(Items from a dataset)
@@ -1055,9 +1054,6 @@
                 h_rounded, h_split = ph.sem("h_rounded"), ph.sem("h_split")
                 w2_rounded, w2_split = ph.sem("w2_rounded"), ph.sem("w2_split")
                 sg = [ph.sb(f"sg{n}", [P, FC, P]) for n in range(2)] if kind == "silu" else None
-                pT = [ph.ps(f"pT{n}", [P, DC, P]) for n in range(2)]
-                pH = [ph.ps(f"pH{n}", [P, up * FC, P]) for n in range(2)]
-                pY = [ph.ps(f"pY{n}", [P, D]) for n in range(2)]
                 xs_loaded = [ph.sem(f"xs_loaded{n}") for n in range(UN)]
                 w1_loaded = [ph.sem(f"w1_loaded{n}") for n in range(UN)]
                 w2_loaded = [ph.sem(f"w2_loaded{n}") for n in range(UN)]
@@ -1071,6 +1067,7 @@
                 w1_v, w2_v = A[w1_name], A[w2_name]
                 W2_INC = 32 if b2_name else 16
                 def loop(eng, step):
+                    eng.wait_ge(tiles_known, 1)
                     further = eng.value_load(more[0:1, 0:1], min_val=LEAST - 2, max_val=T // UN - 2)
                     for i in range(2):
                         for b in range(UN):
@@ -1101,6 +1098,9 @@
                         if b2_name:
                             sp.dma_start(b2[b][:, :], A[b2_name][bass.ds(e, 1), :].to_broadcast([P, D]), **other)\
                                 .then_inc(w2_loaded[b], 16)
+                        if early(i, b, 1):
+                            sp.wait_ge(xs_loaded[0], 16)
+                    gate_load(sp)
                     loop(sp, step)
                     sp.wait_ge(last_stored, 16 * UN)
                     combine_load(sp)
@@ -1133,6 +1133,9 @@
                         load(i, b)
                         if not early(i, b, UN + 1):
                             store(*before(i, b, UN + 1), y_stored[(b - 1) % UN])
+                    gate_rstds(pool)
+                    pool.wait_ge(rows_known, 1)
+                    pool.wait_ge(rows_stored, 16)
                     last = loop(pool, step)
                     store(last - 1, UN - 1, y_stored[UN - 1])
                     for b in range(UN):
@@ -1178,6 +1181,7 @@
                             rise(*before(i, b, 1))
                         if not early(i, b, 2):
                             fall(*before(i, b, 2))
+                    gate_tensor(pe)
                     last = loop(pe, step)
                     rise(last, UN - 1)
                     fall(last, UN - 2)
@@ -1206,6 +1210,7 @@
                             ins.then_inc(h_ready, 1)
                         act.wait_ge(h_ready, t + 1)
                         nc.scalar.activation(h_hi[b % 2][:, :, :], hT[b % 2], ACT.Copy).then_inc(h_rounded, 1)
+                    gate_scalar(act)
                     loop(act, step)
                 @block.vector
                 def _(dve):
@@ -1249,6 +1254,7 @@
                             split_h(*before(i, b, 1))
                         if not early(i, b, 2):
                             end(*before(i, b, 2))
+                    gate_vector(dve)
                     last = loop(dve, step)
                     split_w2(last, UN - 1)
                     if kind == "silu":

§ **How to complete this task**:
Set down each line exactly as it appears, starting at the top of the data and ending at the line containing "up * FC, P]) for n in range(2)]", and include no other lines.

§ **Exercise result**:
@@ -1055,9 +1054,6 @@
                 h_rounded, h_split = ph.sem("h_rounded"), ph.sem("h_split")
                 w2_rounded, w2_split = ph.sem("w2_rounded"), ph.sem("w2_split")
                 sg = [ph.sb(f"sg{n}", [P, FC, P]) for n in range(2)] if kind == "silu" else None
-                pT = [ph.ps(f"pT{n}", [P, DC, P]) for n in range(2)]
-                pH = [ph.ps(f"pH{n}", [P, up * FC, P]) for n in range(2)]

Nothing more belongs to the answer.